La Nuit rwandaise n°4

Bitin - 10/05/2010
Image:La Nuit rwandaise n°4

13 mai, jour du repentir
50 ans de néo-colonialisme

2010, 50 ans de néo-colonialisme.

La Nuit rwandaise, revue annuelle consacrée à l’implication
française dans le génocide des Tutsi, paraît cette année le
13 mai en mémoire des résistants de Bisesero, victimes
de la barbarie coloniale. Le 13 mai, jour du repentir.

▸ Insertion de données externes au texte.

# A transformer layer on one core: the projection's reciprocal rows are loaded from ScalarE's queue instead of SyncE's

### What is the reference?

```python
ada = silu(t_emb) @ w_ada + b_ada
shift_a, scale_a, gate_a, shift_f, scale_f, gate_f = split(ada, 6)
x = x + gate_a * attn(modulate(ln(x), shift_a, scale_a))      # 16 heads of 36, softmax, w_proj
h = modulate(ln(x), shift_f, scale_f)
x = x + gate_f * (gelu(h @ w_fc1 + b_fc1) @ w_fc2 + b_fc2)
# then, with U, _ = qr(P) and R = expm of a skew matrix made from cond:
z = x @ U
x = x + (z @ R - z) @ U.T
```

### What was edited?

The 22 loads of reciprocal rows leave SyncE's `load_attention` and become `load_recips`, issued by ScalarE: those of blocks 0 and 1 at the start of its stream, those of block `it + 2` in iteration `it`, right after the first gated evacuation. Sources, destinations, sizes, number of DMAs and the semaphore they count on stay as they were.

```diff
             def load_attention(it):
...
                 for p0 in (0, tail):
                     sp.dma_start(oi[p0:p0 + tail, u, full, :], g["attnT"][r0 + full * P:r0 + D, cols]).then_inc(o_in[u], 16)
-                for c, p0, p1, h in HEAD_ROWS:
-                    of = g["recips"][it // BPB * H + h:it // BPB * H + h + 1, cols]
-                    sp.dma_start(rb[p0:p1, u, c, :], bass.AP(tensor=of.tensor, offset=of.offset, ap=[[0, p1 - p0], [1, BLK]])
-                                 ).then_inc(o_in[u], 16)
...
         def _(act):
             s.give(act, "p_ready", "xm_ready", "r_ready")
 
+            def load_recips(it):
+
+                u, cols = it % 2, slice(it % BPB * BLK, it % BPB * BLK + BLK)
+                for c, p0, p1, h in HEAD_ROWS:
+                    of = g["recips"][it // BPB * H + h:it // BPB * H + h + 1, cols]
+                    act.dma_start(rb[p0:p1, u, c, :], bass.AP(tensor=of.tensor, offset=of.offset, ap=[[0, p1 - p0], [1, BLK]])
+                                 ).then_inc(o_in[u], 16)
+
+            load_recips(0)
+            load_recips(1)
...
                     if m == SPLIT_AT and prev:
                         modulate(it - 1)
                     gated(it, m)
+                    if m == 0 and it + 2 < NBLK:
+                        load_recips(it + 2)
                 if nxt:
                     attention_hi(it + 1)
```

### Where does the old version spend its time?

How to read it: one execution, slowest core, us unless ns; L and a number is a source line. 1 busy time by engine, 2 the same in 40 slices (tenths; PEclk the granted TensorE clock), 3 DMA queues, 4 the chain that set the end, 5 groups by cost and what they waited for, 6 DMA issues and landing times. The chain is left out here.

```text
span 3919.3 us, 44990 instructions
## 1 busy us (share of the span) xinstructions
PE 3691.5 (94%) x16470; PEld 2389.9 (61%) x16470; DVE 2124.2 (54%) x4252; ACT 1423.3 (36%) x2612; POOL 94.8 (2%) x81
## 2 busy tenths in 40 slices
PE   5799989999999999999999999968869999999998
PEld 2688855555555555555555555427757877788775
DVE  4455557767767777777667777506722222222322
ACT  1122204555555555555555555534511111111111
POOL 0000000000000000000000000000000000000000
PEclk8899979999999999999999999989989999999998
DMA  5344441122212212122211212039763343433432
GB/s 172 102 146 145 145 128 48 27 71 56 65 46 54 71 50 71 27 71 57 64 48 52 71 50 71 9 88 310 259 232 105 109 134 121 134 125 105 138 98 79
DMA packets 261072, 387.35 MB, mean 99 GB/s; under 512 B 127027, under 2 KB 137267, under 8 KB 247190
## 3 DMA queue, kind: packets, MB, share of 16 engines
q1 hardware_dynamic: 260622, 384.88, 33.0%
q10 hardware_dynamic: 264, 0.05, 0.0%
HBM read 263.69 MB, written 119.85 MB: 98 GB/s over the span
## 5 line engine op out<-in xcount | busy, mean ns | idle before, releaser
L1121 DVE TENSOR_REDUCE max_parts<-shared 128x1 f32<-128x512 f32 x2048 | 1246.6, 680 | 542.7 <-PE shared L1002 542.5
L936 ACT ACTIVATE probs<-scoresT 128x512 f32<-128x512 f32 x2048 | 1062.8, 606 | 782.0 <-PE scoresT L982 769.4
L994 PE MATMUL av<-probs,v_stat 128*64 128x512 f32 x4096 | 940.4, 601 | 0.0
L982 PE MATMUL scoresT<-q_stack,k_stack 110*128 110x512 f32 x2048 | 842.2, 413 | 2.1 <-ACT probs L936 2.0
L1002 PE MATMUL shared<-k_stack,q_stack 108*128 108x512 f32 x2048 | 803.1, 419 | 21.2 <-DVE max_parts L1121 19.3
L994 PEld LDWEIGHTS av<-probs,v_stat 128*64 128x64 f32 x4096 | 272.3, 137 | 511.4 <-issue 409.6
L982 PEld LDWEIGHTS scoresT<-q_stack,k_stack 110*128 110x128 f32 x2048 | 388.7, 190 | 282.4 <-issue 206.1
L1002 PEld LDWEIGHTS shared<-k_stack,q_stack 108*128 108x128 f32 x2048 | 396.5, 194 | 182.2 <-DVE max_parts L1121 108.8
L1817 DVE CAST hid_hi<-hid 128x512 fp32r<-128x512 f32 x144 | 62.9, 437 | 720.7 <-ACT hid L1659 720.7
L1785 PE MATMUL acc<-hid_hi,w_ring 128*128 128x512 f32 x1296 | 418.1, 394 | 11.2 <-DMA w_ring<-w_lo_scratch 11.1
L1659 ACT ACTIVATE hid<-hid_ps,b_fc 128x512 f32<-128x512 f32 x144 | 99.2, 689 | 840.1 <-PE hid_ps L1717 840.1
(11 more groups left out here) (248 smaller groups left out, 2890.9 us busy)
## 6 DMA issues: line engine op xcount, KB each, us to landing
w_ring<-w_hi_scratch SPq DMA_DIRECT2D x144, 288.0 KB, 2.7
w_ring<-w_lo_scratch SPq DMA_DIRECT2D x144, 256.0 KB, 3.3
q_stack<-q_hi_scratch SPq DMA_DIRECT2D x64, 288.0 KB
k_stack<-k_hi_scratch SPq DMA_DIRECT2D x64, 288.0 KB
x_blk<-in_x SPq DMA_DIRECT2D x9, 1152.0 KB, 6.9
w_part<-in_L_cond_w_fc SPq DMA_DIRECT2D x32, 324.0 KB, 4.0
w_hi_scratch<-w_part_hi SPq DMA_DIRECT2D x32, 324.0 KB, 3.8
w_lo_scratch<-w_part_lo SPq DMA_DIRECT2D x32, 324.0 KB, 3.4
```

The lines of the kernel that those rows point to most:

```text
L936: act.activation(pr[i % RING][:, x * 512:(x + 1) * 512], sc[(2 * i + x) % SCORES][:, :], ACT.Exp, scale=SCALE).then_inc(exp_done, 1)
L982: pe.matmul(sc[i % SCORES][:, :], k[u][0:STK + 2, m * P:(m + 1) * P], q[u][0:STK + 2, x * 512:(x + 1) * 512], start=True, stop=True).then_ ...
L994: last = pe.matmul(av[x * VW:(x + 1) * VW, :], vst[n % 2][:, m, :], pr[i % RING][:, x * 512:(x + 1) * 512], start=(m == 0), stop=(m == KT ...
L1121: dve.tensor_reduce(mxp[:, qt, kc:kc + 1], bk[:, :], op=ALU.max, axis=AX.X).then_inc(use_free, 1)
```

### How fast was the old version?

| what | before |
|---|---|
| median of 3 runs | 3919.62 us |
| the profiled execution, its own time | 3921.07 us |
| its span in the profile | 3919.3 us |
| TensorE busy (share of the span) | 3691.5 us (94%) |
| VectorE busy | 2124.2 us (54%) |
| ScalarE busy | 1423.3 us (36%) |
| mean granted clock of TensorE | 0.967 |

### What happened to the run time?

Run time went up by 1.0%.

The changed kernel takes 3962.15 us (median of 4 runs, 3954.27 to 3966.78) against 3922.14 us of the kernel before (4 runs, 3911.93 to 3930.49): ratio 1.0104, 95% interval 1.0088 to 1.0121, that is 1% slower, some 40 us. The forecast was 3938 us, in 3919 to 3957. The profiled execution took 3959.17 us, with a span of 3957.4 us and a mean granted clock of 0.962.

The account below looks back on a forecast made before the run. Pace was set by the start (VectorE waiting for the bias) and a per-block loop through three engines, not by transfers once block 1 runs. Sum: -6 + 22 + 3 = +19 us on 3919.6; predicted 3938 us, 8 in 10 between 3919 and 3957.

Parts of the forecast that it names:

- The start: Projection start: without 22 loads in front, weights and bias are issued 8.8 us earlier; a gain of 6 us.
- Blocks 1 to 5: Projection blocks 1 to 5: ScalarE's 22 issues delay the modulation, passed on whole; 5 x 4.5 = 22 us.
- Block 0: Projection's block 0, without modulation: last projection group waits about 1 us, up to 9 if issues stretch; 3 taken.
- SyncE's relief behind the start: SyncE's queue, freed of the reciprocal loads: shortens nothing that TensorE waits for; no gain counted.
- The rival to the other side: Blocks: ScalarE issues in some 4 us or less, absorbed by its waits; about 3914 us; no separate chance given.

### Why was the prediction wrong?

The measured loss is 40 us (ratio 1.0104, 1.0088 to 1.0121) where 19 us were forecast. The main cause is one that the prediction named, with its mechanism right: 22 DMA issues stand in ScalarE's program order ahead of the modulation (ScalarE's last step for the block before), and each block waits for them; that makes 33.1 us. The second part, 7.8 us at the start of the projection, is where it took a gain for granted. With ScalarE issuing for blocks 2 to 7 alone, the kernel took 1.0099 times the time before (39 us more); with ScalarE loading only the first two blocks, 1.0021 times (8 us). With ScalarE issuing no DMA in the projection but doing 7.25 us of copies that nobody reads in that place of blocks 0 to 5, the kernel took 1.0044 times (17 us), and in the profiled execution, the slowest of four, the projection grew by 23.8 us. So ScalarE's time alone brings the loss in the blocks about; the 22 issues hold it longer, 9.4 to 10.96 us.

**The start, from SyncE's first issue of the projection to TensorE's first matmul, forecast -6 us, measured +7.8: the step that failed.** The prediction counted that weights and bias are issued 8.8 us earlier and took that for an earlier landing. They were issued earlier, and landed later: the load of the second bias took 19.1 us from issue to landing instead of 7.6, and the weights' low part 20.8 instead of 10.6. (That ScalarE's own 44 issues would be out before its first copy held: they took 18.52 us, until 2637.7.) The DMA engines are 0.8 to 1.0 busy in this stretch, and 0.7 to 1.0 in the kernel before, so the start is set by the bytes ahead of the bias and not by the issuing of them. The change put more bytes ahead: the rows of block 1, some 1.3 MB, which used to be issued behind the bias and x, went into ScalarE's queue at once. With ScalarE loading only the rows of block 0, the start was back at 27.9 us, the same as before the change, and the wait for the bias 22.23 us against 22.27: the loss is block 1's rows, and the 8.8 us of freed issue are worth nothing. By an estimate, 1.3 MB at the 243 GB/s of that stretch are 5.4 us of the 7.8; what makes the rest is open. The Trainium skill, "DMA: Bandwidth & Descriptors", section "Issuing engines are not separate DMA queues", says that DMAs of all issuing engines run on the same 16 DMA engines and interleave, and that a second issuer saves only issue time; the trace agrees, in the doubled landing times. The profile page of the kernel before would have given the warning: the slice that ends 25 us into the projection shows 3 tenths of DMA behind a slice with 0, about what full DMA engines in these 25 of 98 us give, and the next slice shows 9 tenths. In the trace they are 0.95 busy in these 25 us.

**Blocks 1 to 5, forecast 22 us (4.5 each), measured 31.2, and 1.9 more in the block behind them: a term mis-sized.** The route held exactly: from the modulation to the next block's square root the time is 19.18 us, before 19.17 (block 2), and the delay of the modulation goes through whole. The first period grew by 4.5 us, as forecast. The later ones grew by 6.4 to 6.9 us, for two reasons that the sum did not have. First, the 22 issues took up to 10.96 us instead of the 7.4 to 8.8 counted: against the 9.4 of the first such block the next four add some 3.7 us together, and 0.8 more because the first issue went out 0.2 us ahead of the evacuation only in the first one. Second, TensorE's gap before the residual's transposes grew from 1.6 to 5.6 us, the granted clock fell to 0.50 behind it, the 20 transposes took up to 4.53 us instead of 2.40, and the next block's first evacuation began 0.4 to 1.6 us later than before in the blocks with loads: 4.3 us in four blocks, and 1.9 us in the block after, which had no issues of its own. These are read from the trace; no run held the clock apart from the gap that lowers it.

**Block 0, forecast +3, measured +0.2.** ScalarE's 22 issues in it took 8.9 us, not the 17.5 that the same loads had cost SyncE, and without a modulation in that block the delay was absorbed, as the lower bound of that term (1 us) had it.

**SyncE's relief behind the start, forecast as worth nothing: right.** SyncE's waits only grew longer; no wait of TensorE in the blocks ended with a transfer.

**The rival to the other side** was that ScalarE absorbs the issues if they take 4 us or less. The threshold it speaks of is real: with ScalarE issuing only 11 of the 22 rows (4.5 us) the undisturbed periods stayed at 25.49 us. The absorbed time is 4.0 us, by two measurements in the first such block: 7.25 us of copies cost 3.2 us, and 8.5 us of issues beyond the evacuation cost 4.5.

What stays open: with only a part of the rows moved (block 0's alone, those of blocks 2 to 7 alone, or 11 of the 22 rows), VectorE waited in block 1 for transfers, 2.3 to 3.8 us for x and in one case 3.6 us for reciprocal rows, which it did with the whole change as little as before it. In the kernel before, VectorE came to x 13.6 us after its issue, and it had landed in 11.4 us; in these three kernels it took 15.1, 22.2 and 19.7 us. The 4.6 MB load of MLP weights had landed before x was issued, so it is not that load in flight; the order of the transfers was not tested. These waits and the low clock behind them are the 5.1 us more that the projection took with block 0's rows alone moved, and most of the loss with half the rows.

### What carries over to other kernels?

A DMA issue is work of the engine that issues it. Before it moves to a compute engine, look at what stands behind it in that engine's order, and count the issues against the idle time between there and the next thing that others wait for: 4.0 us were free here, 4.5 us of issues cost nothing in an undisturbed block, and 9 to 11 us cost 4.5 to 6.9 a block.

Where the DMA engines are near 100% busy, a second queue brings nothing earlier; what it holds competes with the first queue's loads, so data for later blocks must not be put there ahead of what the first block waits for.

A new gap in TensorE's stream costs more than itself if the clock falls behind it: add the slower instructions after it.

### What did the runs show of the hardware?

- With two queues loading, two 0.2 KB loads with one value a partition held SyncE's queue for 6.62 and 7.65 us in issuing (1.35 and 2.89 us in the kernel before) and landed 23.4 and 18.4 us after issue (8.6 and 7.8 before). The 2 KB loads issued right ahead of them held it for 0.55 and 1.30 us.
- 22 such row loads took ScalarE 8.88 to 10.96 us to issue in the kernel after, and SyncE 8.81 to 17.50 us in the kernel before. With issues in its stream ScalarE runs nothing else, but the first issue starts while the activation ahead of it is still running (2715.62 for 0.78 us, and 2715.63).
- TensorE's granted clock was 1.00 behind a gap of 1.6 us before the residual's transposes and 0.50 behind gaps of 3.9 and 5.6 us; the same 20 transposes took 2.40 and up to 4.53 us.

C’est alors qu’on passa aussi, à grand prix, un contrat avec la
société de services de Paul Barril pour une « opération insecticide »
qui n’avait quasiment plus d’objet. Au cas où des témoins aient survécu,
il fallait qu’on puisse prétendre que ces soldats français qu’ils
avaient vus auraient aussi bien pu être des mercenaires. Des « soldats
perdus »
, dit Hubert Védrine à Politis.

Confronté aux informations de Farnel, on apprend aussi pourquoi
cette participation manifeste de soldats français à des épisodes aussi
spectaculaires que les massacres des 13 et 14 mai, n’avait jusque-là
pas été prise en compte. Malgré le recoupement de l’enquête de
Farnel par Anne Jolis, une journaliste du Wall Street Journal réputé
pour sa rigueur, celle-ci n’aura fait l’objet d’aucune reprise à ce jour,
en dehors de quelques revues confidentielles, Controverses ou
Diasporiques, la revue de la Ligue des Droits de l’Homme.
Lors d’une récente table ronde organisée par la LDH pour examiner
les informations rapportées par Farnel, Catherine Choquet,
qui a participé aux précédentes enquêtes de Human rights watch et de
la FIDH au cours desquelles de nombreux témoignages ont été
recueillis, reconnaissait que seuls 25% de ces témoignages avaient
été pris en compte. On apprenait dans le même mouvement que les enquêteurs d’African rights avaient pareillement écarté la plupart des
témoignages qui leur avaient été faits.

À cette table ronde, qui s’est tenue dans les locaux de la LDH,
salle Alfred Dreyfus, le 16 avril 2010, Philippe Lazar, patron de la
revue Diasporiques, comme d’autres intervenants, pouvait insister sur
la nécessité que la centaine d’heures de témoignages enregistrés par
Serge Farnel soient retranscrits intégralement, et que les traductions
du kinyarwanda soient révisées soigneusement, afin qu’on dispose le
plus fidèlement possible de la parole des rescapés, comme de celle de
leurs bourreaux qui acceptent aujourd’hui de témoigner, après avoir
purgé leurs peines.

De même, les cinquante-six heures de témoignages recueillis
par Cécile Grenier demandent toujours à être intégralement retranscrites,
et leur traduction fixée avec la plus grande rigueur. Georges
Kapler a, lui, engrangé une trentaine d’heures dont seule une petite
fraction a été diffusée lors de la Commission d’enquête citoyenne de
2004. Enfin, la masse de témoignages écartés par African rights et
Human rights Watch doit être également exploitée avec soin, en ayant
conscience que cette masse documentaire constitue la mémoire du
génocide. L’indispensable matériau de la connaissance du crime.
Surtout, riches d’une meilleure connaissance des faits, il est toujours
temps de retourner sur le terrain, pour tenter d’en apprendre
plus auprès de ceux qui, seize ans après, sont encore vivants.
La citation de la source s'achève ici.